Our wider investigation, which you can watch on TVNZ+, hasn't touched on the terrorism financing side, but NZ's last global assessment in 2021 and a follow up in 2022 found that we're generally "delivering good results".

 

However, we do have some work to do. Especially around understanding who is controlling trusts and companies. As it stands it can be a murky area, says Hill, our man from Justice who is patiently taking me through his work.

 

"Now, bearing in mind, there's nothing inherently wrong with a shell company, but a shell company is a classic way of laundering money."

 

So, we need a Beneficial Owners Register which would make it easier for law enforcement and the financial system to look below the surface of who owns what.

 

Stone, his counterpart at Internal Affairs, picks up the thread.

 

"Some countries have taken more advanced steps than New Zealand and New Zealand is looking at a register like that.

 

"So the goal here is about having a really robust and transparent, where it needs to be, system to make sure that criminals can't use complex structures to hide their identity and enable them to keep making huge profits from crime.

 

"It is a complex and difficult piece of work and it is taking time and it ultimately hopes to achieve some transparency over who has the ultimate benefactor in those complex legal arrangements.

 

"I can't give you any kind of timeframe as to when that might be successful."

 

Fix the issue

 

What we do know is we have to get the issue fixed before our next evaluation is done in 2029.

 

Hill said: "Our evaluation sounds a long way off, but in actual fact that means we need to have laws in place about a year before that at the very latest and, working closely with industry co-designing the settings, making sure they're right.
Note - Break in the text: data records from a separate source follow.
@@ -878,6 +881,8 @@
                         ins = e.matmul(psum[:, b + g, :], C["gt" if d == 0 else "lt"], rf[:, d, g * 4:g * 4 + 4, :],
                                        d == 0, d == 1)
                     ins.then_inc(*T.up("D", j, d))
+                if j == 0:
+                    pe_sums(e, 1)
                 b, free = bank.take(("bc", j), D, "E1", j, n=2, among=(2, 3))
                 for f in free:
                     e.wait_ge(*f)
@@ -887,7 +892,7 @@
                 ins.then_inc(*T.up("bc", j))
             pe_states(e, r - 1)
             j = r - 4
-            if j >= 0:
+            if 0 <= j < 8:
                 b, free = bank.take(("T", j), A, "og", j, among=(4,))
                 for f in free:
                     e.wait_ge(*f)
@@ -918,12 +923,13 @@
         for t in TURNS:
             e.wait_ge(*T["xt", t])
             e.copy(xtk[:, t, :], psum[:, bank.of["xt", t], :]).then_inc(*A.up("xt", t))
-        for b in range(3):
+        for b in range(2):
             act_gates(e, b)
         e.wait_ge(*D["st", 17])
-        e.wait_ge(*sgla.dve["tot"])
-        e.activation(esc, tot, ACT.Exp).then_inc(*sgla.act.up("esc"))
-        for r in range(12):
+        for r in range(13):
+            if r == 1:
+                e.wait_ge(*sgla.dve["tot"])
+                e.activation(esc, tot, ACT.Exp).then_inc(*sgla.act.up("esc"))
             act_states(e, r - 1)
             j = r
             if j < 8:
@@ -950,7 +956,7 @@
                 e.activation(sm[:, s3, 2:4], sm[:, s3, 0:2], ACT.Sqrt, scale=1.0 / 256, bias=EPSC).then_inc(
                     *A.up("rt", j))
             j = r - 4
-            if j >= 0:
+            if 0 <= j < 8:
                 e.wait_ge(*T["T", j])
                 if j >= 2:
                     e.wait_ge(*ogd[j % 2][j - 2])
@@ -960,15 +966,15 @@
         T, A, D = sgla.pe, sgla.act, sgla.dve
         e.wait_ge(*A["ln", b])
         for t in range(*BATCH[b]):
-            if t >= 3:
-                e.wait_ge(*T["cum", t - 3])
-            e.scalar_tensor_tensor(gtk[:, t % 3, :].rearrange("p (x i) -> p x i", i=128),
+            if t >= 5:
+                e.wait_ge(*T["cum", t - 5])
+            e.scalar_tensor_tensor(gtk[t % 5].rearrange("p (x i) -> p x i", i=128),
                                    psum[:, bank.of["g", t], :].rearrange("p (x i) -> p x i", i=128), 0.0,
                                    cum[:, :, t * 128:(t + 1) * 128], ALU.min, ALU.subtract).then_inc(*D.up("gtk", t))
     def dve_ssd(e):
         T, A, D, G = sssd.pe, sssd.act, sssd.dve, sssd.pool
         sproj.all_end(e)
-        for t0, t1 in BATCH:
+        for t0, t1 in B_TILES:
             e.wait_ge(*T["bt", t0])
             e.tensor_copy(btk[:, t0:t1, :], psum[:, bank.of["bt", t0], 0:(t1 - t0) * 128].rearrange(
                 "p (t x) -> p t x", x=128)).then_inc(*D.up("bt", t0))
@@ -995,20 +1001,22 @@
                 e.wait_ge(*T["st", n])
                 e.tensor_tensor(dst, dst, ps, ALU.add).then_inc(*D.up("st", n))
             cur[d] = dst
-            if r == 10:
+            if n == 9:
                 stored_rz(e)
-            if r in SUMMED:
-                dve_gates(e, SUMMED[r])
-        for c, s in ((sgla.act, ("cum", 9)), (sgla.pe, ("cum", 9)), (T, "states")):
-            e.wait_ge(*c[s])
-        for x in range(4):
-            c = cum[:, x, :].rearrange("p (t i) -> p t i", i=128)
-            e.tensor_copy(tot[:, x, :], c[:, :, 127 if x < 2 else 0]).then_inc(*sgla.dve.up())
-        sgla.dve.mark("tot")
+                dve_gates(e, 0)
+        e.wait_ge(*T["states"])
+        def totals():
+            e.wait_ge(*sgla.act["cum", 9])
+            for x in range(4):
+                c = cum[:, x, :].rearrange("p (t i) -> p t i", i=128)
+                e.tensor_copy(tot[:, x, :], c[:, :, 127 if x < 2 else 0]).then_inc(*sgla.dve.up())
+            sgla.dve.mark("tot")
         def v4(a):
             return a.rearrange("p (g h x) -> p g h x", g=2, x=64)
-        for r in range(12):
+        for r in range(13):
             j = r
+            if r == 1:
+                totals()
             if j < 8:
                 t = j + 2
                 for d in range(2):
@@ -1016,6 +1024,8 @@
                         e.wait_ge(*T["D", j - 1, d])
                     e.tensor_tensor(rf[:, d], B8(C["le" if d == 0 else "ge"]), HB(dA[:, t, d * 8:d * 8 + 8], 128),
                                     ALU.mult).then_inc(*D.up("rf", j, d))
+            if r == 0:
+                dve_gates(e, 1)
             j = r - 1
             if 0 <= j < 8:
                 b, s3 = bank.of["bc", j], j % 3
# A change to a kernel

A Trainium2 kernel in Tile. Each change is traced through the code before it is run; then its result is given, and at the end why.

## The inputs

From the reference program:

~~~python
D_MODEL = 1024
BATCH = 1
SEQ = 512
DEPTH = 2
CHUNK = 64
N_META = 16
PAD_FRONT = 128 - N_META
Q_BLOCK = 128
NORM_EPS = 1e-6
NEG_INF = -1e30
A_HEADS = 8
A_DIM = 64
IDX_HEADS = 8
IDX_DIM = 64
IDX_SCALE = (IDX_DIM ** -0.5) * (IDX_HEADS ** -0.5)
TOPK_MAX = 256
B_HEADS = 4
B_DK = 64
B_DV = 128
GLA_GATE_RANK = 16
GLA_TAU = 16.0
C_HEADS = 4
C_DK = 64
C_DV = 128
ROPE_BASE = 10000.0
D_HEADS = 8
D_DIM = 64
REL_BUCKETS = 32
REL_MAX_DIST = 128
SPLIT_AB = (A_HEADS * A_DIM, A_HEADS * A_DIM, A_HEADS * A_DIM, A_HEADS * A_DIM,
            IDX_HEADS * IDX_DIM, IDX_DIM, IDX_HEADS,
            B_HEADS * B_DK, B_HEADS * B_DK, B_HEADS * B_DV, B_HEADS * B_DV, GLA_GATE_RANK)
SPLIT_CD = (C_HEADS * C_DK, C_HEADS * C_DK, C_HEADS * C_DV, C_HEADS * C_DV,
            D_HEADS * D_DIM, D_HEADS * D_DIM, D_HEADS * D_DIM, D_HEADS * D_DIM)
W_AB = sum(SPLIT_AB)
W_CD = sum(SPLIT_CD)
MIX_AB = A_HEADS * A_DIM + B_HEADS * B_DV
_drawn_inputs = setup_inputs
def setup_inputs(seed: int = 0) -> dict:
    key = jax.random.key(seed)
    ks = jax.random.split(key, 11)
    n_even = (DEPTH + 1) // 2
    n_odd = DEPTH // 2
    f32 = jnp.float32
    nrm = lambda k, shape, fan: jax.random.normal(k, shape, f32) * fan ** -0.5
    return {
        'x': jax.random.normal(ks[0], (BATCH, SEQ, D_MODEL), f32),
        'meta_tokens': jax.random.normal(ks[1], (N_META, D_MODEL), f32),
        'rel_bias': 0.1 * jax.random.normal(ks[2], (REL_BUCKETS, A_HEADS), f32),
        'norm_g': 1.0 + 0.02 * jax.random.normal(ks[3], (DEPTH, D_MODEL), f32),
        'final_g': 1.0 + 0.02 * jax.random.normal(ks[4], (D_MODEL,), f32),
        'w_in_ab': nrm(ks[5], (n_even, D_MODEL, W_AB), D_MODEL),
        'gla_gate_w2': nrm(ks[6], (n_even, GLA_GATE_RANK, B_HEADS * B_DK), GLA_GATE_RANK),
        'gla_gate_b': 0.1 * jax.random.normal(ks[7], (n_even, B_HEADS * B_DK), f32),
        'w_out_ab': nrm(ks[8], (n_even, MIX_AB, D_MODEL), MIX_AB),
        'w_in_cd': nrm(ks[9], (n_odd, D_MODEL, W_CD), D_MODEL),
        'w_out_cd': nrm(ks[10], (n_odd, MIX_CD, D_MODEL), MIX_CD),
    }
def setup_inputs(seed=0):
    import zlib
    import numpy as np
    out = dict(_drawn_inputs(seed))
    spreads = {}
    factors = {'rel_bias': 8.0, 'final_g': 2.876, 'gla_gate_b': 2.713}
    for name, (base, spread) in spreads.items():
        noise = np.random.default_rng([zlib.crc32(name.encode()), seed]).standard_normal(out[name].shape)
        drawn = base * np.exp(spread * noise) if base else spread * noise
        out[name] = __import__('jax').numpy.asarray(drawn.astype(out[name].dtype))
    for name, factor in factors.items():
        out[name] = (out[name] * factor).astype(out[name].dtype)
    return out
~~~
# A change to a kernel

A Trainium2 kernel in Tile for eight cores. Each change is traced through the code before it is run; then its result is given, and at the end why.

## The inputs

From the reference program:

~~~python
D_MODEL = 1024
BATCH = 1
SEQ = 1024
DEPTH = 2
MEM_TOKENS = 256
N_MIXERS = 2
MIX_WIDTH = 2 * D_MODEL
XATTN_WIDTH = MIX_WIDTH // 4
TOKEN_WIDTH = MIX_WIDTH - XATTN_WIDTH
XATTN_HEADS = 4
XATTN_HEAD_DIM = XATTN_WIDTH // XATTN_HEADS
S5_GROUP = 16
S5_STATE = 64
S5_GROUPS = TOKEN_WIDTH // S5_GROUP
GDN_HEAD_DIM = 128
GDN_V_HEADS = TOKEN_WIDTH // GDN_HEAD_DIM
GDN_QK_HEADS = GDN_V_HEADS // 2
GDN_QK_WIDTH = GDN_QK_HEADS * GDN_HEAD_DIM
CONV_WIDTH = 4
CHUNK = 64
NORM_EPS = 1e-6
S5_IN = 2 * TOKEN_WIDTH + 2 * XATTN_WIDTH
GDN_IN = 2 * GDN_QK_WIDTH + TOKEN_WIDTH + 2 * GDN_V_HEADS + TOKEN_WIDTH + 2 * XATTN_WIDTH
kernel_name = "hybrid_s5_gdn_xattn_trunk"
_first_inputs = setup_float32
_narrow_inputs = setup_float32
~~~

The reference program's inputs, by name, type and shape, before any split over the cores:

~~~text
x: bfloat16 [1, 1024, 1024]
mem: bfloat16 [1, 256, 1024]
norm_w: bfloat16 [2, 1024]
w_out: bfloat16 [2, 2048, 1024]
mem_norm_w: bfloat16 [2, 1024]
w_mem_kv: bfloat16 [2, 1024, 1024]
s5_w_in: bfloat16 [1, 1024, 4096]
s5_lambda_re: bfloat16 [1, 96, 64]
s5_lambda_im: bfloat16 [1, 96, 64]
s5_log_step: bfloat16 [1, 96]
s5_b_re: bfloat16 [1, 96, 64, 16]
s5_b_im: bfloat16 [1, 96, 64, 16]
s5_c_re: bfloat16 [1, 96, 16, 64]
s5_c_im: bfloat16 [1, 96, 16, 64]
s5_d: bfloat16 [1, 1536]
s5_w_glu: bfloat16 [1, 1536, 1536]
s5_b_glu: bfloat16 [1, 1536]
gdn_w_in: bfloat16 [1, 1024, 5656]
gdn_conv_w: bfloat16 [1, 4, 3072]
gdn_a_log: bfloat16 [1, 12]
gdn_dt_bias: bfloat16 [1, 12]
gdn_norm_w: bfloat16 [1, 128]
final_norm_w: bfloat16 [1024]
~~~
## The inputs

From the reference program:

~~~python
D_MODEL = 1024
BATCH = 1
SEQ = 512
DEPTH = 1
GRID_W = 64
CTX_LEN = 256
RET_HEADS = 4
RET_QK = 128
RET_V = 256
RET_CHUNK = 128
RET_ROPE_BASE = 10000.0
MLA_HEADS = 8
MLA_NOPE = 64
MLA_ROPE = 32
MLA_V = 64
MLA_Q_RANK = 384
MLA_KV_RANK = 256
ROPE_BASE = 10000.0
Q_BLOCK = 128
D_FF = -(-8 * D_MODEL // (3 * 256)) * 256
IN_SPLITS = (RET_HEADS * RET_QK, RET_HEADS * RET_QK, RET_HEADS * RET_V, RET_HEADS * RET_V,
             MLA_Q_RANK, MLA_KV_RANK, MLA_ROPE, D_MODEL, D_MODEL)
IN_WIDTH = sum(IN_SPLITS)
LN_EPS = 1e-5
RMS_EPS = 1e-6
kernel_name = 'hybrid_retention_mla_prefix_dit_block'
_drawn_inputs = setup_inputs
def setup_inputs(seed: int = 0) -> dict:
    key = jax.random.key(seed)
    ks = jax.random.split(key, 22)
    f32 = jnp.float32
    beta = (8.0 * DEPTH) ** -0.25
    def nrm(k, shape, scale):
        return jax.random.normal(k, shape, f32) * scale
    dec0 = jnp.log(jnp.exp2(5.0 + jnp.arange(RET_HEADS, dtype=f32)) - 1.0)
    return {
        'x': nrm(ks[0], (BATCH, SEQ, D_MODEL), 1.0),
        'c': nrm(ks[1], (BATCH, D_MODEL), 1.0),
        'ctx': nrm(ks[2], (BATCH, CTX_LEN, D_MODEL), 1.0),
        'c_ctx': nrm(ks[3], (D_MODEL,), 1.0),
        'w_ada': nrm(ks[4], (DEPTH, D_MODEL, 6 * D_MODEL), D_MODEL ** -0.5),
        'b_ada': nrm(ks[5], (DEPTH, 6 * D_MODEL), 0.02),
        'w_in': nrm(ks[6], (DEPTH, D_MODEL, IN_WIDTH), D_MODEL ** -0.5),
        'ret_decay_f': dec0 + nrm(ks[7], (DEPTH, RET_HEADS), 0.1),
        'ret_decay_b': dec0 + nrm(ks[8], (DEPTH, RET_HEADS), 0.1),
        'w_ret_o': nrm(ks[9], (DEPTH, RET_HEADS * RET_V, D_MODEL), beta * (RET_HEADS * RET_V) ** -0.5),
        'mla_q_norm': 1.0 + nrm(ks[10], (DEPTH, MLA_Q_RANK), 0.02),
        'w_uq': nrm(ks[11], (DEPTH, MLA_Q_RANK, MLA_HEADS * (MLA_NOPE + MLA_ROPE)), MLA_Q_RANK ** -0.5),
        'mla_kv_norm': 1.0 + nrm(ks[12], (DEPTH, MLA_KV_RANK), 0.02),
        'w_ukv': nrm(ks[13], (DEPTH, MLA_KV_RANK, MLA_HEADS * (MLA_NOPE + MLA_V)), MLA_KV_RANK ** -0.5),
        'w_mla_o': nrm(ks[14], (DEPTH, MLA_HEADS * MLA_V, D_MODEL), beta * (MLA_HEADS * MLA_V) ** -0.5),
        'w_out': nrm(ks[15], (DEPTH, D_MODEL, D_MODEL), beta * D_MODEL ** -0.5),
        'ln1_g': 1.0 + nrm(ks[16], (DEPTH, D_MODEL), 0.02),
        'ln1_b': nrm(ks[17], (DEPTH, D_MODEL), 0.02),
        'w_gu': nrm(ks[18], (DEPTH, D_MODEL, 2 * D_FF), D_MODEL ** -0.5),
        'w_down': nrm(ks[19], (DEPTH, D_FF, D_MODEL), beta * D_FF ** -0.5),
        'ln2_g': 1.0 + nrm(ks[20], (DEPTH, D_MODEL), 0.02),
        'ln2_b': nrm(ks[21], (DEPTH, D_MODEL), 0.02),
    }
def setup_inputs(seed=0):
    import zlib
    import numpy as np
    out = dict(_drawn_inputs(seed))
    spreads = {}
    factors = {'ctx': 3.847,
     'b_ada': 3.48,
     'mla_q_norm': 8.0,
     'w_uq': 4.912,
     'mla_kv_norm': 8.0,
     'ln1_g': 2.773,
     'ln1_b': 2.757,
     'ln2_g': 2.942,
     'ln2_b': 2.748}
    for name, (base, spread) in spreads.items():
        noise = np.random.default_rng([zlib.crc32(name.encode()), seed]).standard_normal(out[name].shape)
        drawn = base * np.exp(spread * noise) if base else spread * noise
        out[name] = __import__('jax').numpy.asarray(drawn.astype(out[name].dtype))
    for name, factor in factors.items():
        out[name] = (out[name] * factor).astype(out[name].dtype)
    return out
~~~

That takes a long time."

 

That programme is a good way of Justice to get out of its "ivory tower", he reckons.

 

If countries don't do the work, they end up on what's known as the Grey List.

 

As the name suggests, it's not good.

 

It means states are seen as high risk and being on it can cost economies. International Monetary Fund research puts it at as much of seven per cent of GDP in payments to and from a country.

 

Police National Organised Crime boss Detective Superintendent Greg Williams has stressed to 1News repeatedly that, because New Zealand is taking a systems approach across government to address money laundering, criminal enterprises are feeling the pressure. Change as he puts it, in police-speak, "is being affected" and he's proud of it.

 

Major investigations into multimillion dollar money-launders have had good results and it’s resulted in criminals changing behaviours away from banks, he said.

 

He also points to an important law change - the Criminal Activity Intervention Legislation Act 2023 - which means it’s no longer possible to buy certain goods above $10,000 with cash.

 

"Drugs drives the money. Way back in the day, in the 80s and 90s you could virtually buy a house with cash.

 

"Well, as of May last year, the legislation has changed so that you can't even use cash to buy more than $10,000 worth of cars or watches or jewellery or the like."

 

All three of these major players say a systemic all-of-government response to money laundering must continue.

 

Hill will keep chipping away at the problem, with a hidden army of what he calls "really passionate anti-money laundering professionals" in industry and government.

 

Maybe, as he said, not exciting work on a day-to-day basis but key to our economic wellbeing and international obligations.